The records below should be written out again, exactly.

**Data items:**
/---

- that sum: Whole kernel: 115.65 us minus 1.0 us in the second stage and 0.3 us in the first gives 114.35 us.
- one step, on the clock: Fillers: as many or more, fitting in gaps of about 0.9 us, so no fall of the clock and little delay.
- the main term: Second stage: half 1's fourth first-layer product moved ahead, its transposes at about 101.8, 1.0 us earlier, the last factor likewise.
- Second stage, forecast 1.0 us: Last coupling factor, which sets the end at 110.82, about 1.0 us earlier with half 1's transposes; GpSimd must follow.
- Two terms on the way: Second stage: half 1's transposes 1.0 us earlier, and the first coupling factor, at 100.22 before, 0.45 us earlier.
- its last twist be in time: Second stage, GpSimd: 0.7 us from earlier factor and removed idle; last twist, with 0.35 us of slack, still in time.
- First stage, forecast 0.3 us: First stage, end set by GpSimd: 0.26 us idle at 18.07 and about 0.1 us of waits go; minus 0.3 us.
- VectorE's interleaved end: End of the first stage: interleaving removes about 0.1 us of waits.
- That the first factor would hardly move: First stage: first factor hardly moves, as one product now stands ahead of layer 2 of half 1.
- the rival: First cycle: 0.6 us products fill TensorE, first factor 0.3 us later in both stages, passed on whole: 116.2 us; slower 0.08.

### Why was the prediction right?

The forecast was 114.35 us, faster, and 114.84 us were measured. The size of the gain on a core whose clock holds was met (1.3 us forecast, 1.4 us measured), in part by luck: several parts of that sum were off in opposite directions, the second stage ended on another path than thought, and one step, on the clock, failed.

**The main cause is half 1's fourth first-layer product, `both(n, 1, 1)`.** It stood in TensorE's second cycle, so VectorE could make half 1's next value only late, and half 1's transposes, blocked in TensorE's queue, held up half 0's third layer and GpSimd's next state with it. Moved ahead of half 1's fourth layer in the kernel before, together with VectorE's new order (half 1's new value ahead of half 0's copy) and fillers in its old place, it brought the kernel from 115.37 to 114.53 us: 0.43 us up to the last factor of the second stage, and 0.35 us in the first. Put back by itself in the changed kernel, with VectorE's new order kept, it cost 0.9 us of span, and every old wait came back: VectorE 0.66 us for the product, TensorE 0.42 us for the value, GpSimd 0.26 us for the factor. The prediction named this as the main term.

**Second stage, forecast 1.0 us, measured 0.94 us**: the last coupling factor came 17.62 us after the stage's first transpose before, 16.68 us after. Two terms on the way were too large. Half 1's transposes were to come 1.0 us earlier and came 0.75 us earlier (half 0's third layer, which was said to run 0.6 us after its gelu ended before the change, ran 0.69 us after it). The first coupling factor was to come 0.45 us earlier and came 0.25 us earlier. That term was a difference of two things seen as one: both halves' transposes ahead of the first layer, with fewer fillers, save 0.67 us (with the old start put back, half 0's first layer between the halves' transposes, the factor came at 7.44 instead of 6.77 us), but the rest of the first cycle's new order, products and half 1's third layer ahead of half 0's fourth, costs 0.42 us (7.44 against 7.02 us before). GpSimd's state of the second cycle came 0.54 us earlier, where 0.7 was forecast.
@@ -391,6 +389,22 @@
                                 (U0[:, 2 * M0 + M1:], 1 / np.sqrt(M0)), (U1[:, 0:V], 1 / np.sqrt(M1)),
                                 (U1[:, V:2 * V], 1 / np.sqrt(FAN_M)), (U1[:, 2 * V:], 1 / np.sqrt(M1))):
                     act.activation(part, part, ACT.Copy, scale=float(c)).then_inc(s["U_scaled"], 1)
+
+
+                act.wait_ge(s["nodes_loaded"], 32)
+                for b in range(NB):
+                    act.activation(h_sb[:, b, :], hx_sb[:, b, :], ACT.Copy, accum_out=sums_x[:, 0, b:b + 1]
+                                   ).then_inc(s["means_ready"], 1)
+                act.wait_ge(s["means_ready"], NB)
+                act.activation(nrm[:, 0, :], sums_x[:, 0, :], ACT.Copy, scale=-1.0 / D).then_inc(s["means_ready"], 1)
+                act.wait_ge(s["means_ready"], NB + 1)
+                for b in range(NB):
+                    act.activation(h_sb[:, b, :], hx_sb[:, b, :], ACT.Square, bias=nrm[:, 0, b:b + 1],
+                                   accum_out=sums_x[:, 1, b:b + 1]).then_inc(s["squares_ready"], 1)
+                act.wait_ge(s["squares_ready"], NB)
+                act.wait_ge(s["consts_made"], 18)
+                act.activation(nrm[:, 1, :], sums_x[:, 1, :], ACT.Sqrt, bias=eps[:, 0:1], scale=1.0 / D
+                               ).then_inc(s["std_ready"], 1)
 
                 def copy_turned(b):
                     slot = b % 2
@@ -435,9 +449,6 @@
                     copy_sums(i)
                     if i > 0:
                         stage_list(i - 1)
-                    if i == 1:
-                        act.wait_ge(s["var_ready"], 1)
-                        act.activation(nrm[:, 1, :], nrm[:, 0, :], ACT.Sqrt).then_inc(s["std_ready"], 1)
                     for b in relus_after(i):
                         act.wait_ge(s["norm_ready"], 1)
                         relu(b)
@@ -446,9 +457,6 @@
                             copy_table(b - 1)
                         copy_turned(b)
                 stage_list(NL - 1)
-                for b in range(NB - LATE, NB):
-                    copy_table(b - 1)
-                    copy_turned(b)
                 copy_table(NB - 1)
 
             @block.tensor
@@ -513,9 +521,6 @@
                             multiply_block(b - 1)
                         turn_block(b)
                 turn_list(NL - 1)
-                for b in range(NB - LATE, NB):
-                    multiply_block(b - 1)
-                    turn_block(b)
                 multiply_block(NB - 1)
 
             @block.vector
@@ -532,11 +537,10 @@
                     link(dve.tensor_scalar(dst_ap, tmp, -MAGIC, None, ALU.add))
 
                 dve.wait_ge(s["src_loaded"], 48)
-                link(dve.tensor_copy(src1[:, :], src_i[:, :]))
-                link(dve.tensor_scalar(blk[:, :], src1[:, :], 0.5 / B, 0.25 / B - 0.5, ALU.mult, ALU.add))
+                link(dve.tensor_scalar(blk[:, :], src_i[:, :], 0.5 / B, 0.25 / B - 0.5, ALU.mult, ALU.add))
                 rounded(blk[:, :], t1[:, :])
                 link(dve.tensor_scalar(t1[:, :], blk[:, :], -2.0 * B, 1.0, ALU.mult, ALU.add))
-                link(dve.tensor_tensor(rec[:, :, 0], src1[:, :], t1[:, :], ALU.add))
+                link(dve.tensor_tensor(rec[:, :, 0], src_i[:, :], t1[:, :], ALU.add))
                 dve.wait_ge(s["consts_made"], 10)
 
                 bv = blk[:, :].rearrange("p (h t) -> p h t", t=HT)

\---

**RESPONSE:**
- that sum: Whole kernel: 115.65 us minus 1.0 us in the second stage and 0.3 us in the first gives 114.35 us.
- one step, on the clock: Fillers: as many or more, fitting in gaps of about 0.9 us, so no fall of the clock and little delay.
- the main term: Second stage: half 1's fourth first-layer product moved ahead, its transposes at about 101.8, 1.0 us earlier, the last factor likewise.
- Second stage, forecast 1.0 us: Last coupling factor, which sets the end at 110.82, about 1.0 us earlier with half 1's transposes; GpSimd must follow.
- Two terms on the way: Second stage: half 1's transposes 1.0 us earlier, and the first coupling factor, at 100.22 before, 0.45 us earlier.
- its last twist be in time: Second stage, GpSimd: 0.7 us from earlier factor and removed idle; last twist, with 0.35 us of slack, still in time.
- First stage, forecast 0.3 us: First stage, end set by GpSimd: 0.26 us idle at 18.07 and about 0.1 us of waits go; minus 0.3 us.
- VectorE's interleaved end: End of the first stage: interleaving removes about 0.1 us of waits.
- That the first factor would hardly move: First stage: first factor hardly moves, as one product now stands ahead of layer 2 of half 1.
- the rival: First cycle: 0.6 us products fill TensorE, first factor 0.3 us later in both stages, passed on whole: 116.2 us; slower 0.08.

### Why was the prediction right?

The forecast was 114.35 us, faster, and 114.84 us were measured. The size of the gain on a core whose clock holds was met (1.3 us forecast, 1.4 us measured), in part by luck: several parts of that sum were off in opposite directions, the second stage ended on another path than thought, and one step, on the clock, failed.

**The main cause is half 1's fourth first-layer product, `both(n, 1, 1)`.** It stood in TensorE's second cycle, so VectorE could make half 1's next value only late, and half 1's transposes, blocked in TensorE's queue, held up half 0's third layer and GpSimd's next state with it. Moved ahead of half 1's fourth layer in the kernel before, together with VectorE's new order (half 1's new value ahead of half 0's copy) and fillers in its old place, it brought the kernel from 115.37 to 114.53 us: 0.43 us up to the last factor of the second stage, and 0.35 us in the first. Put back by itself in the changed kernel, with VectorE's new order kept, it cost 0.9 us of span, and every old wait came back: VectorE 0.66 us for the product, TensorE 0.42 us for the value, GpSimd 0.26 us for the factor. The prediction named this as the main term.

**Second stage, forecast 1.0 us, measured 0.94 us**: the last coupling factor came 17.62 us after the stage's first transpose before, 16.68 us after. Two terms on the way were too large. Half 1's transposes were to come 1.0 us earlier and came 0.75 us earlier (half 0's third layer, which was said to run 0.6 us after its gelu ended before the change, ran 0.69 us after it). The first coupling factor was to come 0.45 us earlier and came 0.25 us earlier. That term was a difference of two things seen as one: both halves' transposes ahead of the first layer, with fewer fillers, save 0.67 us (with the old start put back, half 0's first layer between the halves' transposes, the factor came at 7.44 instead of 6.77 us), but the rest of the first cycle's new order, products and half 1's third layer ahead of half 0's fourth, costs 0.42 us (7.44 against 7.02 us before). GpSimd's state of the second cycle came 0.54 us earlier, where 0.7 was forecast.
@@ -391,6 +389,22 @@
                                 (U0[:, 2 * M0 + M1:], 1 / np.sqrt(M0)), (U1[:, 0:V], 1 / np.sqrt(M1)),
                                 (U1[:, V:2 * V], 1 / np.sqrt(FAN_M)), (U1[:, 2 * V:], 1 / np.sqrt(M1))):
                     act.activation(part, part, ACT.Copy, scale=float(c)).then_inc(s["U_scaled"], 1)
+
+
+                act.wait_ge(s["nodes_loaded"], 32)
+                for b in range(NB):
+                    act.activation(h_sb[:, b, :], hx_sb[:, b, :], ACT.Copy, accum_out=sums_x[:, 0, b:b + 1]
+                                   ).then_inc(s["means_ready"], 1)
+                act.wait_ge(s["means_ready"], NB)
+                act.activation(nrm[:, 0, :], sums_x[:, 0, :], ACT.Copy, scale=-1.0 / D).then_inc(s["means_ready"], 1)
+                act.wait_ge(s["means_ready"], NB + 1)
+                for b in range(NB):
+                    act.activation(h_sb[:, b, :], hx_sb[:, b, :], ACT.Square, bias=nrm[:, 0, b:b + 1],
+                                   accum_out=sums_x[:, 1, b:b + 1]).then_inc(s["squares_ready"], 1)
+                act.wait_ge(s["squares_ready"], NB)
+                act.wait_ge(s["consts_made"], 18)
+                act.activation(nrm[:, 1, :], sums_x[:, 1, :], ACT.Sqrt, bias=eps[:, 0:1], scale=1.0 / D
+                               ).then_inc(s["std_ready"], 1)
 
                 def copy_turned(b):
                     slot = b % 2
@@ -435,9 +449,6 @@
                     copy_sums(i)
                     if i > 0:
                         stage_list(i - 1)
-                    if i == 1:
-                        act.wait_ge(s["var_ready"], 1)
-                        act.activation(nrm[:, 1, :], nrm[:, 0, :], ACT.Sqrt).then_inc(s["std_ready"], 1)
                     for b in relus_after(i):
                         act.wait_ge(s["norm_ready"], 1)
                         relu(b)
@@ -446,9 +457,6 @@
                             copy_table(b - 1)
                         copy_turned(b)
                 stage_list(NL - 1)
-                for b in range(NB - LATE, NB):
-                    copy_table(b - 1)
-                    copy_turned(b)
                 copy_table(NB - 1)
 
             @block.tensor
@@ -513,9 +521,6 @@
                             multiply_block(b - 1)
                         turn_block(b)
                 turn_list(NL - 1)
-                for b in range(NB - LATE, NB):
-                    multiply_block(b - 1)
-                    turn_block(b)
                 multiply_block(NB - 1)
 
             @block.vector
@@ -532,11 +537,10 @@
                     link(dve.tensor_scalar(dst_ap, tmp, -MAGIC, None, ALU.add))
 
                 dve.wait_ge(s["src_loaded"], 48)
-                link(dve.tensor_copy(src1[:, :], src_i[:, :]))
-                link(dve.tensor_scalar(blk[:, :], src1[:, :], 0.5 / B, 0.25 / B - 0.5, ALU.mult, ALU.add))
+                link(dve.tensor_scalar(blk[:, :], src_i[:, :], 0.5 / B, 0.25 / B - 0.5, ALU.mult, ALU.add))
                 rounded(blk[:, :], t1[:, :])
                 link(dve.tensor_scalar(t1[:, :], blk[:, :], -2.0 * B, 1.0, ALU.mult, ALU.add))
-                link(dve.tensor_tensor(rec[:, :, 0], src1[:, :], t1[:, :], ALU.add))
+                link(dve.tensor_tensor(rec[:, :, 0], src_i[:, :], t1[:, :], ALU.add))
                 dve.wait_ge(s["consts_made"], 10)
 
                 bv = blk[:, :].rearrange("p (h t) -> p h t", t=HT)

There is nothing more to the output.